What is expected
All of the data must be returned exactly as given.

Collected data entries

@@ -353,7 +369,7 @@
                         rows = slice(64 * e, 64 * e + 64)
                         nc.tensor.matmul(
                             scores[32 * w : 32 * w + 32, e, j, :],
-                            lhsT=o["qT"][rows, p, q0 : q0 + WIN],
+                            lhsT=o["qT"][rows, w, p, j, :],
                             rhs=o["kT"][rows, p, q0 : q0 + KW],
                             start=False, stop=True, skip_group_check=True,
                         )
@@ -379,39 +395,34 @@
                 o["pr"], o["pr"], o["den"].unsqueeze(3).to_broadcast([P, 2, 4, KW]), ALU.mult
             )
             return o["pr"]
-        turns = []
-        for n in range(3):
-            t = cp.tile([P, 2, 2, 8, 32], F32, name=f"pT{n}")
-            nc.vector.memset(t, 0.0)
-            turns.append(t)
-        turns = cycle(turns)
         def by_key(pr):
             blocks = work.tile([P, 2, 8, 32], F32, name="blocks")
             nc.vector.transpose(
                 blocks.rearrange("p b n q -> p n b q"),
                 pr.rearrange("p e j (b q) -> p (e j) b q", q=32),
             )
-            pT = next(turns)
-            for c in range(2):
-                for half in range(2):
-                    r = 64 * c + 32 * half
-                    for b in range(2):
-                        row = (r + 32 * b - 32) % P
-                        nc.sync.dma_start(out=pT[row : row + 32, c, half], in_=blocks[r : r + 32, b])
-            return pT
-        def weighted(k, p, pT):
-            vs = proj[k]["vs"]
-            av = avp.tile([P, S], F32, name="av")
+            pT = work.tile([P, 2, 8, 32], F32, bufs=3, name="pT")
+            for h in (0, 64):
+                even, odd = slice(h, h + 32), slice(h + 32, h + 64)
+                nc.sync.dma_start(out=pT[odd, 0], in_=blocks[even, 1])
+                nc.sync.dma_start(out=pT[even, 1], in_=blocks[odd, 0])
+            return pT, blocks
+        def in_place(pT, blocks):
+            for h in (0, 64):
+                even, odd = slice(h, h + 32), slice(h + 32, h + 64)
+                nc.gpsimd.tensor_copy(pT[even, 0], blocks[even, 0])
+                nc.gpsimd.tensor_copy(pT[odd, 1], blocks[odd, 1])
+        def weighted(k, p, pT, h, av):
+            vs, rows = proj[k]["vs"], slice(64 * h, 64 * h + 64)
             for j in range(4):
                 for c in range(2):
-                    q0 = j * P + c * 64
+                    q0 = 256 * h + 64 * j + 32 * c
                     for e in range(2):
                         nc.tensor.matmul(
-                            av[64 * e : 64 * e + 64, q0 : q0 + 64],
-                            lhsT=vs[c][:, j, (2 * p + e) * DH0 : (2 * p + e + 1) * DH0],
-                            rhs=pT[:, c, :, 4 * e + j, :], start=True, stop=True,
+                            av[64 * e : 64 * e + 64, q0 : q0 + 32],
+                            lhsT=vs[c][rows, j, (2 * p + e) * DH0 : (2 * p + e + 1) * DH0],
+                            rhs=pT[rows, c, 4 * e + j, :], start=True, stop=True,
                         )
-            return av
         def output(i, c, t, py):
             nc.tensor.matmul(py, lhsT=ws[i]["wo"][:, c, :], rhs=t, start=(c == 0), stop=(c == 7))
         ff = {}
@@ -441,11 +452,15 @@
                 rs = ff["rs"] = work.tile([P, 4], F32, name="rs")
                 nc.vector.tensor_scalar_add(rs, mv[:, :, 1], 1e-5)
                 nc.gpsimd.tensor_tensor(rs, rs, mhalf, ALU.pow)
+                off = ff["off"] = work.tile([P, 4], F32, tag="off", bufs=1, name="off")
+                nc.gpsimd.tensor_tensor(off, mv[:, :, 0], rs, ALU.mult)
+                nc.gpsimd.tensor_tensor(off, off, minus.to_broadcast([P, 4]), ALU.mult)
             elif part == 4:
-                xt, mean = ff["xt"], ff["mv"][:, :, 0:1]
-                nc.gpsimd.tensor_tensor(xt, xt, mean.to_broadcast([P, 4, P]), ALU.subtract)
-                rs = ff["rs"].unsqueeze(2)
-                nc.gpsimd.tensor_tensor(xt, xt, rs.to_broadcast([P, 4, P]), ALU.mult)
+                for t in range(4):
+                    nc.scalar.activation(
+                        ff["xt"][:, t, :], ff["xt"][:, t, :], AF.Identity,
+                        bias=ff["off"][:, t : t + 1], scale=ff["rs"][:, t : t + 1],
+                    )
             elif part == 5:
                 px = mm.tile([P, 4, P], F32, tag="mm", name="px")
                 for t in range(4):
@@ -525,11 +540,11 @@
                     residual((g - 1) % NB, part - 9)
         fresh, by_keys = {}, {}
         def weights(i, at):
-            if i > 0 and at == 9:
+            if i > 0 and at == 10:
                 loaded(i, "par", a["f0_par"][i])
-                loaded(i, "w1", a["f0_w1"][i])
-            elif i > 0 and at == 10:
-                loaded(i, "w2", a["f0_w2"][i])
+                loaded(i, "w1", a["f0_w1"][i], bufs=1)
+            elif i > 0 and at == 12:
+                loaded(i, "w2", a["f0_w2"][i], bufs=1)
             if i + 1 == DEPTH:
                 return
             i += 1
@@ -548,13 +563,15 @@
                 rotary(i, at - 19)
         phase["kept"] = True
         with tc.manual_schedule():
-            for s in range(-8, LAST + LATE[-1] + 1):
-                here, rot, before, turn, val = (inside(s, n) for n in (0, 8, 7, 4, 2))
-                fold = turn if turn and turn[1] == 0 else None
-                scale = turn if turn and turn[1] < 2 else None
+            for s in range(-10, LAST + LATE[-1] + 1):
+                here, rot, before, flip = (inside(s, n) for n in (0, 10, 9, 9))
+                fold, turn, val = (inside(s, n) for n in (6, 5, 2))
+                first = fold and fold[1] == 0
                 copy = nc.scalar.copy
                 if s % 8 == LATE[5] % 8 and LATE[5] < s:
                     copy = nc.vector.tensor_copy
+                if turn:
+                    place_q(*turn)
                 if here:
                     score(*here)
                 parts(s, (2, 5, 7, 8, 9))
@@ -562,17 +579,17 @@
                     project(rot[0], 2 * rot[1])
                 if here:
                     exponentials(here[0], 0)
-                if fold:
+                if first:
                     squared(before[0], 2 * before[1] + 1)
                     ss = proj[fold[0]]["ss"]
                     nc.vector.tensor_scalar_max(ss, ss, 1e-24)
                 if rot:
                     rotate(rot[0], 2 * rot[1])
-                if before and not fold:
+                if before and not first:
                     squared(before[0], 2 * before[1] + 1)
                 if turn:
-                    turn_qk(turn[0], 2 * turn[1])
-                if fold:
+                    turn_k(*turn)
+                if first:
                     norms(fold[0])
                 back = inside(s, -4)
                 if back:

Exercise answer
@@ -353,7 +369,7 @@
                         rows = slice(64 * e, 64 * e + 64)
                         nc.tensor.matmul(
                             scores[32 * w : 32 * w + 32, e, j, :],
-                            lhsT=o["qT"][rows, p, q0 : q0 + WIN],
+                            lhsT=o["qT"][rows, w, p, j, :],
                             rhs=o["kT"][rows, p, q0 : q0 + KW],
                             start=False, stop=True, skip_group_check=True,
                         )
@@ -379,39 +395,34 @@
                 o["pr"], o["pr"], o["den"].unsqueeze(3).to_broadcast([P, 2, 4, KW]), ALU.mult
             )
             return o["pr"]
-        turns = []
-        for n in range(3):
-            t = cp.tile([P, 2, 2, 8, 32], F32, name=f"pT{n}")
-            nc.vector.memset(t, 0.0)
-            turns.append(t)
-        turns = cycle(turns)
         def by_key(pr):
             blocks = work.tile([P, 2, 8, 32], F32, name="blocks")
             nc.vector.transpose(
                 blocks.rearrange("p b n q -> p n b q"),
                 pr.rearrange("p e j (b q) -> p (e j) b q", q=32),
             )
-            pT = next(turns)
-            for c in range(2):
-                for half in range(2):
-                    r = 64 * c + 32 * half
-                    for b in range(2):
-                        row = (r + 32 * b - 32) % P
-                        nc.sync.dma_start(out=pT[row : row + 32, c, half], in_=blocks[r : r + 32, b])
-            return pT
-        def weighted(k, p, pT):
-            vs = proj[k]["vs"]
-            av = avp.tile([P, S], F32, name="av")
+            pT = work.tile([P, 2, 8, 32], F32, bufs=3, name="pT")
+            for h in (0, 64):
+                even, odd = slice(h, h + 32), slice(h + 32, h + 64)
+                nc.sync.dma_start(out=pT[odd, 0], in_=blocks[even, 1])
+                nc.sync.dma_start(out=pT[even, 1], in_=blocks[odd, 0])
+            return pT, blocks
+        def in_place(pT, blocks):
+            for h in (0, 64):
+                even, odd = slice(h, h + 32), slice(h + 32, h + 64)
+                nc.gpsimd.tensor_copy(pT[even, 0], blocks[even, 0])
+                nc.gpsimd.tensor_copy(pT[odd, 1], blocks[odd, 1])
+        def weighted(k, p, pT, h, av):
+            vs, rows = proj[k]["vs"], slice(64 * h, 64 * h + 64)
             for j in range(4):
                 for c in range(2):
-                    q0 = j * P + c * 64
+                    q0 = 256 * h + 64 * j + 32 * c
                     for e in range(2):
                         nc.tensor.matmul(
-                            av[64 * e : 64 * e + 64, q0 : q0 + 64],
-                            lhsT=vs[c][:, j, (2 * p + e) * DH0 : (2 * p + e + 1) * DH0],
-                            rhs=pT[:, c, :, 4 * e + j, :], start=True, stop=True,
+                            av[64 * e : 64 * e + 64, q0 : q0 + 32],
+                            lhsT=vs[c][rows, j, (2 * p + e) * DH0 : (2 * p + e + 1) * DH0],
+                            rhs=pT[rows, c, 4 * e + j, :], start=True, stop=True,
                         )
-            return av
         def output(i, c, t, py):
             nc.tensor.matmul(py, lhsT=ws[i]["wo"][:, c, :], rhs=t, start=(c == 0), stop=(c == 7))
         ff = {}
@@ -441,11 +452,15 @@
                 rs = ff["rs"] = work.tile([P, 4], F32, name="rs")
                 nc.vector.tensor_scalar_add(rs, mv[:, :, 1], 1e-5)
                 nc.gpsimd.tensor_tensor(rs, rs, mhalf, ALU.pow)
+                off = ff["off"] = work.tile([P, 4], F32, tag="off", bufs=1, name="off")
+                nc.gpsimd.tensor_tensor(off, mv[:, :, 0], rs, ALU.mult)
+                nc.gpsimd.tensor_tensor(off, off, minus.to_broadcast([P, 4]), ALU.mult)
             elif part == 4:
-                xt, mean = ff["xt"], ff["mv"][:, :, 0:1]
-                nc.gpsimd.tensor_tensor(xt, xt, mean.to_broadcast([P, 4, P]), ALU.subtract)
-                rs = ff["rs"].unsqueeze(2)
-                nc.gpsimd.tensor_tensor(xt, xt, rs.to_broadcast([P, 4, P]), ALU.mult)
+                for t in range(4):
+                    nc.scalar.activation(
+                        ff["xt"][:, t, :], ff["xt"][:, t, :], AF.Identity,
+                        bias=ff["off"][:, t : t + 1], scale=ff["rs"][:, t : t + 1],
+                    )
             elif part == 5:
                 px = mm.tile([P, 4, P], F32, tag="mm", name="px")
                 for t in range(4):
@@ -525,11 +540,11 @@
                     residual((g - 1) % NB, part - 9)
         fresh, by_keys = {}, {}
         def weights(i, at):
-            if i > 0 and at == 9:
+            if i > 0 and at == 10:
                 loaded(i, "par", a["f0_par"][i])
-                loaded(i, "w1", a["f0_w1"][i])
-            elif i > 0 and at == 10:
-                loaded(i, "w2", a["f0_w2"][i])
+                loaded(i, "w1", a["f0_w1"][i], bufs=1)
+            elif i > 0 and at == 12:
+                loaded(i, "w2", a["f0_w2"][i], bufs=1)
             if i + 1 == DEPTH:
                 return
             i += 1
@@ -548,13 +563,15 @@
                 rotary(i, at - 19)
         phase["kept"] = True
         with tc.manual_schedule():
-            for s in range(-8, LAST + LATE[-1] + 1):
-                here, rot, before, turn, val = (inside(s, n) for n in (0, 8, 7, 4, 2))
-                fold = turn if turn and turn[1] == 0 else None
-                scale = turn if turn and turn[1] < 2 else None
+            for s in range(-10, LAST + LATE[-1] + 1):
+                here, rot, before, flip = (inside(s, n) for n in (0, 10, 9, 9))
+                fold, turn, val = (inside(s, n) for n in (6, 5, 2))
+                first = fold and fold[1] == 0
                 copy = nc.scalar.copy
                 if s % 8 == LATE[5] % 8 and LATE[5] < s:
                     copy = nc.vector.tensor_copy
+                if turn:
+                    place_q(*turn)
                 if here:
                     score(*here)
                 parts(s, (2, 5, 7, 8, 9))
@@ -562,17 +579,17 @@
                     project(rot[0], 2 * rot[1])
                 if here:
                     exponentials(here[0], 0)
-                if fold:
+                if first:
                     squared(before[0], 2 * before[1] + 1)
                     ss = proj[fold[0]]["ss"]
                     nc.vector.tensor_scalar_max(ss, ss, 1e-24)
                 if rot:
                     rotate(rot[0], 2 * rot[1])
-                if before and not fold:
+                if before and not first:
                     squared(before[0], 2 * before[1] + 1)
                 if turn:
-                    turn_qk(turn[0], 2 * turn[1])
-                if fold:
+                    turn_k(*turn)
+                if first:
                     norms(fold[0])
                 back = inside(s, -4)
                 if back:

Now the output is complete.